Let’s assume hypothetically we have all of our php files as .php7 or .server. In current setup semgrep will execute no rules if you specify language as [php]
Sample Rule
rules:
- id: get
patterns:
- pattern-either:
- pattern: $_GET[$KEY]
languages: [php]
mode: search
message: Look for get
severity: WARNING
Execution
As you can see the source folder has 3 files but semgrep ran the rule on only one file.
This is where I started digging what I can do and I stubbled upon a few options.
Option 1: Use paths
rules:
- id: get_agent
patterns:
- pattern-either:
- pattern: $_GET[$KEY]
paths:
include:
- "*.php"
- "*.server"
- "*.php7"
languages: [php]
mode: search
message: Look for user agent
severity: WARNING
However, this didn’t work and that lead me to further reading and poking questions at semgrep slack which initially pointed to 2 distinct suggestions.
a. Use generic as language
b. this is a known bug and someone already registered a bug
The first option didn’t work as if you use generic the standard language level parsers don’t come into picture. And the second option leads me to a rabbit-hole which eventually brought me to this discussion. This section clarified that the way semgrep operates, we can solve this by directly specify a file or a regular expression hack which lists all files needed.
Also, while going through all of this I realized path include is working in different manner, then I expected. The last line of this comment and this (entire issue)[https://github.com/returntocorp/semgrep/issues/1099] helped me piece together the working. So effectively based on language they picked the files from a folder and then include or exclude filters executed on the list. They then sent the final list to semgrep for processing.
This is when i switched my search and have found a hack which works for now.
Solution
The way semgrep behaves clearly shows a presence of a list which allows it to pick extensions against the specific language tag.

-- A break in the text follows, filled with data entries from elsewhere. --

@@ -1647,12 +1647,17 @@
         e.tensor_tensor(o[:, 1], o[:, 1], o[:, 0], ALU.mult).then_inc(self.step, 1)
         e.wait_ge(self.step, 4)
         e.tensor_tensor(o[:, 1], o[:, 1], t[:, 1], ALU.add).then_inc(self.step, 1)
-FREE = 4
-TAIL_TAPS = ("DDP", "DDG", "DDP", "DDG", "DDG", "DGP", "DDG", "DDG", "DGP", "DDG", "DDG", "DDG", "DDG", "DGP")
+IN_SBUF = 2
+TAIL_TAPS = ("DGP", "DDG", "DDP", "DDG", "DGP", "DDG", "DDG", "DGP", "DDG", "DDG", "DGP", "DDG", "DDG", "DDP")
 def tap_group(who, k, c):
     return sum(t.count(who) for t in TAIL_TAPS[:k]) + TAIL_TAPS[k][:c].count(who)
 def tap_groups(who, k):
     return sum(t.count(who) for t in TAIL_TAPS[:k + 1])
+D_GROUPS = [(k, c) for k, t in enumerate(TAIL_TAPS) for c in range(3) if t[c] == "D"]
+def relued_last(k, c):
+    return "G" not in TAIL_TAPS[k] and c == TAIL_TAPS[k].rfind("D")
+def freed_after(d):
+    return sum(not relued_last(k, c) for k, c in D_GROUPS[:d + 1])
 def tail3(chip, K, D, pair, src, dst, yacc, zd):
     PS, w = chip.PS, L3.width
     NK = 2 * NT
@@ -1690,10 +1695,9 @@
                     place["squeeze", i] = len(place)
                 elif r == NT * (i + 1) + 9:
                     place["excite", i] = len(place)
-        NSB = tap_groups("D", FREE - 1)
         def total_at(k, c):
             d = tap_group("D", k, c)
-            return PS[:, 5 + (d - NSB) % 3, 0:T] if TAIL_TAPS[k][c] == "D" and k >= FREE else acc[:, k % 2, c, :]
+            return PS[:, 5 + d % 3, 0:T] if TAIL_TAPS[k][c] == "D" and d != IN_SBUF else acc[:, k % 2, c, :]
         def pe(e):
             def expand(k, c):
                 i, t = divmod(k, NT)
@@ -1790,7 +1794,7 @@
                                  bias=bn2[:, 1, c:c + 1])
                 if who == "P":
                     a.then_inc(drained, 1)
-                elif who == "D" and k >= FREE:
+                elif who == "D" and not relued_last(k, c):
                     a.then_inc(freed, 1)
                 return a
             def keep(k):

A bit of searching in the semgrep base code led me to target_manager_extensions.py This file holds the extensions corresponding to the specific language. Now I needed to test if editing this file would get the tool to work. So here is how I tested it.
- I needed semgrep python files locations on my system. I can do a full search of system or if you are specifically aware of your site-packages folder go directly to it. I did a slightly different hack.
$ pip3 install -U semgrep
This command results in an error message saying requirement already satisfied, however it quickly tells me the path of the package
Requirement already satisfied: semgrep in /usr/local/lib/python3.9/site-packages (0.51.0)

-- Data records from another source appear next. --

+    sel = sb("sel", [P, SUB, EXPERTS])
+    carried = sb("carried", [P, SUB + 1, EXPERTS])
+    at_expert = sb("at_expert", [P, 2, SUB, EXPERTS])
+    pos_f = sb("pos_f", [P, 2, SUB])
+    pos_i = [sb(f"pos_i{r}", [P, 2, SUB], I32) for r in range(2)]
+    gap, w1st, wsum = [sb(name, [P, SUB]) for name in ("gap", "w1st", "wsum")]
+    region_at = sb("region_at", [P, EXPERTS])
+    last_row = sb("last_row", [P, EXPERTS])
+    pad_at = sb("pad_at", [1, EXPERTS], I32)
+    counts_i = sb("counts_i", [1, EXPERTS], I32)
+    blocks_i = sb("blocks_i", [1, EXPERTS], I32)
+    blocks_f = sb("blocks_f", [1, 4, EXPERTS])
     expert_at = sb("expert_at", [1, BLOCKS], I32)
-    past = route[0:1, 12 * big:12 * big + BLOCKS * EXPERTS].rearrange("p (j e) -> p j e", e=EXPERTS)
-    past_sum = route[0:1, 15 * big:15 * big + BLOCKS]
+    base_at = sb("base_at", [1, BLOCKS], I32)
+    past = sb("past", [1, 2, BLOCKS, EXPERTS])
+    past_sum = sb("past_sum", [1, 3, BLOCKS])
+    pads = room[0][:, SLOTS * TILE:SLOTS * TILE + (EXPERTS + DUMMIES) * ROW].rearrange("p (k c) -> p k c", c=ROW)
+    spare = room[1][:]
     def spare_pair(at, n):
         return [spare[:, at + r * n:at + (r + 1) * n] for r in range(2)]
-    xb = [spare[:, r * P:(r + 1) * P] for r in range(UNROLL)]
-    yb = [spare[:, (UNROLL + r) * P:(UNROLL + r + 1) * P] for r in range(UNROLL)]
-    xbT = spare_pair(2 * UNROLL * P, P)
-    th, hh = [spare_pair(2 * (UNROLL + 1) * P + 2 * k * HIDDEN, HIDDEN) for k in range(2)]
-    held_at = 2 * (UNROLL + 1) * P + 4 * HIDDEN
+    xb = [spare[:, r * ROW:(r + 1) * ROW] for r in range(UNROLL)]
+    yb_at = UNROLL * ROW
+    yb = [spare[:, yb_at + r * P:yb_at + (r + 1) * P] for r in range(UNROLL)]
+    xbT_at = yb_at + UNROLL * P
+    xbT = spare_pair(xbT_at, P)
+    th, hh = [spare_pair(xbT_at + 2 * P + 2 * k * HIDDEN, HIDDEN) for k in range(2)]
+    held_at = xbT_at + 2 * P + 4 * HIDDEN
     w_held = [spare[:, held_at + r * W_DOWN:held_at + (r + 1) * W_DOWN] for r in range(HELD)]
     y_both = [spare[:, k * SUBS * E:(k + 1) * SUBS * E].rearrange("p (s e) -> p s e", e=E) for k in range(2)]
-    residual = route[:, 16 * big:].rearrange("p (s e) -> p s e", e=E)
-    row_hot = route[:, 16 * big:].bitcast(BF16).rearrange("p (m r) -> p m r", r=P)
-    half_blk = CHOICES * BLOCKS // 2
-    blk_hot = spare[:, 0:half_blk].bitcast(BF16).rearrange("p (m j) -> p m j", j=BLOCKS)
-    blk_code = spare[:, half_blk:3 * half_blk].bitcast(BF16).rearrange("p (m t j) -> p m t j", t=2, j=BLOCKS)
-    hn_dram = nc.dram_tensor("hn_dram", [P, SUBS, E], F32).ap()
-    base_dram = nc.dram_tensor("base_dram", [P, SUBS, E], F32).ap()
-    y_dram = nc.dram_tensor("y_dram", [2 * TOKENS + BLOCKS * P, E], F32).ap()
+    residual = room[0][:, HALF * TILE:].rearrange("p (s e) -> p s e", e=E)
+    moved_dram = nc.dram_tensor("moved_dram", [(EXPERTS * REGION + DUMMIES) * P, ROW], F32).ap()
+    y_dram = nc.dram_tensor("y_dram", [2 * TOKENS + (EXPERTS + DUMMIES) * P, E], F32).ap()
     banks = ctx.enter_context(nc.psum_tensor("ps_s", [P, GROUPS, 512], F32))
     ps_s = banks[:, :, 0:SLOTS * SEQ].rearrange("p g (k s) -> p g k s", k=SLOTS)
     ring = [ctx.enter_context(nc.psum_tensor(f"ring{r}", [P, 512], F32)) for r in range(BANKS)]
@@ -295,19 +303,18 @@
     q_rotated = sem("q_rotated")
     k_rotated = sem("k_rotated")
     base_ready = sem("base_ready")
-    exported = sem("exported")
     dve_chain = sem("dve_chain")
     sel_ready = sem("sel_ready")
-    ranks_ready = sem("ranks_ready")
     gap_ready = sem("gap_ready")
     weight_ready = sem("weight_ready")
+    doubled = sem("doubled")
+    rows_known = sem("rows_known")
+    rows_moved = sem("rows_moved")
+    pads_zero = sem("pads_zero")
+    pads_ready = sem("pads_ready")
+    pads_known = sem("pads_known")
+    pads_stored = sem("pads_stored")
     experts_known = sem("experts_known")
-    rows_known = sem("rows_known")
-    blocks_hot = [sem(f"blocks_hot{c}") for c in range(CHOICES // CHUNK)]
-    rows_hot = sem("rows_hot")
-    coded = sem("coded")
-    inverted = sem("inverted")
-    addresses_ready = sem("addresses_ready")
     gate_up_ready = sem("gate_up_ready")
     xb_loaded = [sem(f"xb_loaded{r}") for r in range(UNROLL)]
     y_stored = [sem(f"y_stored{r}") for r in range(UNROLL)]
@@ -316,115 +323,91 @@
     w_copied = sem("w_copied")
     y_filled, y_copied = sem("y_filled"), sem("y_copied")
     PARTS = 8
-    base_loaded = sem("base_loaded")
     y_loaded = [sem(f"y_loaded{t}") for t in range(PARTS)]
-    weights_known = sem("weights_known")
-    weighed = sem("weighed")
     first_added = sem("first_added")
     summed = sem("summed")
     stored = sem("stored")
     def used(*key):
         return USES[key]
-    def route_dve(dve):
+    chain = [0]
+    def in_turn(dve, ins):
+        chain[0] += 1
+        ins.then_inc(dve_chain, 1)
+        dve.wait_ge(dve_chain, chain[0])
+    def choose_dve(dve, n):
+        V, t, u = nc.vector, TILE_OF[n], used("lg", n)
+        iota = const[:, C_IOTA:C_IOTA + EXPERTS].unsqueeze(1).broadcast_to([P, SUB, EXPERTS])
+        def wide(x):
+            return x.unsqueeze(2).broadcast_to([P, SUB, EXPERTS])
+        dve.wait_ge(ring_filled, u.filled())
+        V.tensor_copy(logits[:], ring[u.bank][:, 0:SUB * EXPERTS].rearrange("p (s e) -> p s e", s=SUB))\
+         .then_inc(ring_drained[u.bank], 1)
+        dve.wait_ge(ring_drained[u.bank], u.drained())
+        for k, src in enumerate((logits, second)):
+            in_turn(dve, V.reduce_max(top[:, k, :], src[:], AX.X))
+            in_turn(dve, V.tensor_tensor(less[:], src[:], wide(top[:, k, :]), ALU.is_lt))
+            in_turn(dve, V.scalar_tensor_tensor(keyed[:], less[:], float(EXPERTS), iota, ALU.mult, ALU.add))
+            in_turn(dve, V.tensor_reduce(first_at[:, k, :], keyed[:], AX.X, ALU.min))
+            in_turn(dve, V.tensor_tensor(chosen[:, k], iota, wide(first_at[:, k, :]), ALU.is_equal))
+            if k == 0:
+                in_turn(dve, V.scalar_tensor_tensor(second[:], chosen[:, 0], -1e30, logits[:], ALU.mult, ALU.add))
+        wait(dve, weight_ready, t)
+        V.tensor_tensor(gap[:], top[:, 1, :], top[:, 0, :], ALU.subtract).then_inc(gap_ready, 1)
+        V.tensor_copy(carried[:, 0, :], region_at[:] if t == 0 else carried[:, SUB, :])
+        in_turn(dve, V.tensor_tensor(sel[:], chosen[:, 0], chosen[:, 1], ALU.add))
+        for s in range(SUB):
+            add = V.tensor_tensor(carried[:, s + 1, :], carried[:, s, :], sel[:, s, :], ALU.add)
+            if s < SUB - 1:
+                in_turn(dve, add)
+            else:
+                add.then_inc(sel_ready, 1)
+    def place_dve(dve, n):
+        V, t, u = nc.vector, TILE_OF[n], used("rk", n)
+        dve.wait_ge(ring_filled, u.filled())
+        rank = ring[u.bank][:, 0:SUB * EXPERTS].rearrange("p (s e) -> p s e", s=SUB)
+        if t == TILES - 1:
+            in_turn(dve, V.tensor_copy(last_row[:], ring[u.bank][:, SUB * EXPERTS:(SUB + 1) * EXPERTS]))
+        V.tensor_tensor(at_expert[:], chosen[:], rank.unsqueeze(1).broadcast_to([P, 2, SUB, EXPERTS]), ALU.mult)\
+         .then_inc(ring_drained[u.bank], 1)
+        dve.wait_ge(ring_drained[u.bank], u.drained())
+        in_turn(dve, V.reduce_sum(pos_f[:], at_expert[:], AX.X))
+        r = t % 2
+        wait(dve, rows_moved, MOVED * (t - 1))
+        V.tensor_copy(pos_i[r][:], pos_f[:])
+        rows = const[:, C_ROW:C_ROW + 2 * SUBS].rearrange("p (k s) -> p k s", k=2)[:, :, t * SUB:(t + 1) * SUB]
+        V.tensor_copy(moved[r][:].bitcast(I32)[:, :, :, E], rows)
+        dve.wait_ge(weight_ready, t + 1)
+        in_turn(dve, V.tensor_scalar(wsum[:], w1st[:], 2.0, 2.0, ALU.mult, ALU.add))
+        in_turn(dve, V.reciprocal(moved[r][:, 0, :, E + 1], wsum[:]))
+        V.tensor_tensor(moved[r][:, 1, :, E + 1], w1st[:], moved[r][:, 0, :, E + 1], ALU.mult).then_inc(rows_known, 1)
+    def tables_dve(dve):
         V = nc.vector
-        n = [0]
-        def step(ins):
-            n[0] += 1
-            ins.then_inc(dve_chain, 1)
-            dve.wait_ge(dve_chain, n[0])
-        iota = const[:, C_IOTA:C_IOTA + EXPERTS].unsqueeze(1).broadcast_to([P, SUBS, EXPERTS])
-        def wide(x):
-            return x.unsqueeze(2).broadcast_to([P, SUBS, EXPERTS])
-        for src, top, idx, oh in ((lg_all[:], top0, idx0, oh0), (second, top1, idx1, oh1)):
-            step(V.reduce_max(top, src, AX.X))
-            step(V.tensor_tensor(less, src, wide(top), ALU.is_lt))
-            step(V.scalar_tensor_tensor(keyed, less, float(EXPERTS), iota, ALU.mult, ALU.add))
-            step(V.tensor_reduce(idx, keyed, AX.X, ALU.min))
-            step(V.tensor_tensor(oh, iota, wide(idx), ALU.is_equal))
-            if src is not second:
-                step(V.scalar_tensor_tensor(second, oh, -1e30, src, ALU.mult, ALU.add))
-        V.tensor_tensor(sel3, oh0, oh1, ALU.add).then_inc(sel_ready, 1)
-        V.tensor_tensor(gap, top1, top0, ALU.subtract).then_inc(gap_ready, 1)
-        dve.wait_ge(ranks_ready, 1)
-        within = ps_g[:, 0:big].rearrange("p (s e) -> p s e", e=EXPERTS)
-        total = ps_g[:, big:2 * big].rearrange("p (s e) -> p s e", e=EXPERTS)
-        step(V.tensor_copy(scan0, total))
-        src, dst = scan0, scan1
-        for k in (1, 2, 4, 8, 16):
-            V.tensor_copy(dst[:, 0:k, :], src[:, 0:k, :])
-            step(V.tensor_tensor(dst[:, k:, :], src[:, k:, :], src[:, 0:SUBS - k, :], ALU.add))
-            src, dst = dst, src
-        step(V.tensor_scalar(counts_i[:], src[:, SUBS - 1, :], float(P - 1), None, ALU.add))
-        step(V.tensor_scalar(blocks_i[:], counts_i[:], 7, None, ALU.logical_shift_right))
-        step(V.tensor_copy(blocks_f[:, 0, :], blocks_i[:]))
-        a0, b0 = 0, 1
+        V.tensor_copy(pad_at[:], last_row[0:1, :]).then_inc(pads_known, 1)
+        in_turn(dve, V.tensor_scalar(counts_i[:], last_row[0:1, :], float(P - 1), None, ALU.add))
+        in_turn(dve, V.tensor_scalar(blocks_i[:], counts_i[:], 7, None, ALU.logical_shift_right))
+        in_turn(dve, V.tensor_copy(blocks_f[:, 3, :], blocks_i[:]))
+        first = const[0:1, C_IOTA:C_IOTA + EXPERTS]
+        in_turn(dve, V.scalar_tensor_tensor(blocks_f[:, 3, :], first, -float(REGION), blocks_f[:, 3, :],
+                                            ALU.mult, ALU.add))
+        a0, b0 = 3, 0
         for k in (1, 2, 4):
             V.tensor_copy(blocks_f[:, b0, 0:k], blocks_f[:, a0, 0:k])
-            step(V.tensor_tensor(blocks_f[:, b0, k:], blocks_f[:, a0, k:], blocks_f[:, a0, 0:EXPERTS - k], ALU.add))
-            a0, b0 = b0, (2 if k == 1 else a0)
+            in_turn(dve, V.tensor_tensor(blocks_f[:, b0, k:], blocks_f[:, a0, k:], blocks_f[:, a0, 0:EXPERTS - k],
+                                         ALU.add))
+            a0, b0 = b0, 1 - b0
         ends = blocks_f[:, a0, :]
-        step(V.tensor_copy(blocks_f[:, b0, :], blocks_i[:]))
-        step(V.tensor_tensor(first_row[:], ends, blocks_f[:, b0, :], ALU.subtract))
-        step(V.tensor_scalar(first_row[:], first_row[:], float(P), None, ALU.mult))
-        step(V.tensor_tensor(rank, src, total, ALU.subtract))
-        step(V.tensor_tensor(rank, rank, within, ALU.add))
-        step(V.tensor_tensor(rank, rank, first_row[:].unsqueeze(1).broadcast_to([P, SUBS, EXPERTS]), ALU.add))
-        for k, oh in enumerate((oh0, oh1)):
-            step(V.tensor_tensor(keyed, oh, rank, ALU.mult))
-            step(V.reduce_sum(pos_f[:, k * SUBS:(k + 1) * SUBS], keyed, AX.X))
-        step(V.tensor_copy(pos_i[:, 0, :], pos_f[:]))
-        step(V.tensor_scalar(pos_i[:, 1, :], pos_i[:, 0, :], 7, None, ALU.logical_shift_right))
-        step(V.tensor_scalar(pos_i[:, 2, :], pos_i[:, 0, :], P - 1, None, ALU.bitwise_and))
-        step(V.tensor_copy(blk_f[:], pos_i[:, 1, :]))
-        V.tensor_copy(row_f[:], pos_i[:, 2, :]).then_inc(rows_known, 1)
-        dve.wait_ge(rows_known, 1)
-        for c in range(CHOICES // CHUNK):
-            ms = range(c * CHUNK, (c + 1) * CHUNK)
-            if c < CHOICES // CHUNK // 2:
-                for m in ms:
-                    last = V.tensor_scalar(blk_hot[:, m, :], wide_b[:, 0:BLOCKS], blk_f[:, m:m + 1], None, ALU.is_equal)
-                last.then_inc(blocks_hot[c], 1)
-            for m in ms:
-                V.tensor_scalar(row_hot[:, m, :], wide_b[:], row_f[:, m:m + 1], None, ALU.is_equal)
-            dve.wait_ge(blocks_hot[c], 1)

So testing my hypothesis I edited the file and reran the semgrep tool.
As you can see here, the result was that they scanned all 3 files. Once confirmed I raised an issue on the semgrep repository and I will link this specific blog post to it so if anyone wants to pick that issue they know what to look for specifically.
So now you know how to scan unusual extensions via semgrep even if it doesn’t directly support them right now. Remember semgrep upgrade will overwrite the edits remember to put them back manually till semgrep makes it a feature.
I hope this blog post helps people understand how a conclusion was reached and how debugging around the specific issue was performed.